3rd Chief Minister of Maharashtra
- Acting
- In office 25 November 1963 – 4 December 1963
- Preceded by: Marotrao Kannamwar
- Succeeded by: Vasantrao Naik

Member of Maharashtra Legislative Assembly
- In office 1962–1978
- Preceded by: Constituency created
- Succeeded by: Rajaram Shinde
- Constituency: Chiplun

= P. K. Sawant =

Indian politician

Parashuram Krishnaji Sawant (also known as Balasaheb Sawant) (9 January 1905 – 29 October 2000) was an Indian politician. He served as 3rd (acting) Chief Minister of Maharashtra from 25 November 1963 to 4 December 1963, in an interim capacity for nine days following the death of his predecessor, Marotrao Kannamwar.
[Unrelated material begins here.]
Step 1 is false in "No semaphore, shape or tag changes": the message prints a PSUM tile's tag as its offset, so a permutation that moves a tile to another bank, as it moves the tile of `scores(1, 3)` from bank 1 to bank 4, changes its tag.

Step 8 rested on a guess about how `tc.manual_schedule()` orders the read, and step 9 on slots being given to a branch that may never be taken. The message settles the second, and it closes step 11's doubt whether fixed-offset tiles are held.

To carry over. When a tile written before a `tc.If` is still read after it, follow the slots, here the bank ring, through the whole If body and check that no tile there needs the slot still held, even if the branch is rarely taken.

Prior to becoming Chief Minister, Sawant was the state's home minister under Kannamwar. He represented Vengurla in the erstwhile Bombay Legislative Assembly from 1952 to 1957, and Chiplun in the Maharashtra Legislative Assembly from 1962 to 1978.

The agricultural university at Dapoli was renamed Dr. Balasaheb Sawant Konkan Krishi Vidyapeeth after Sawant in 2001.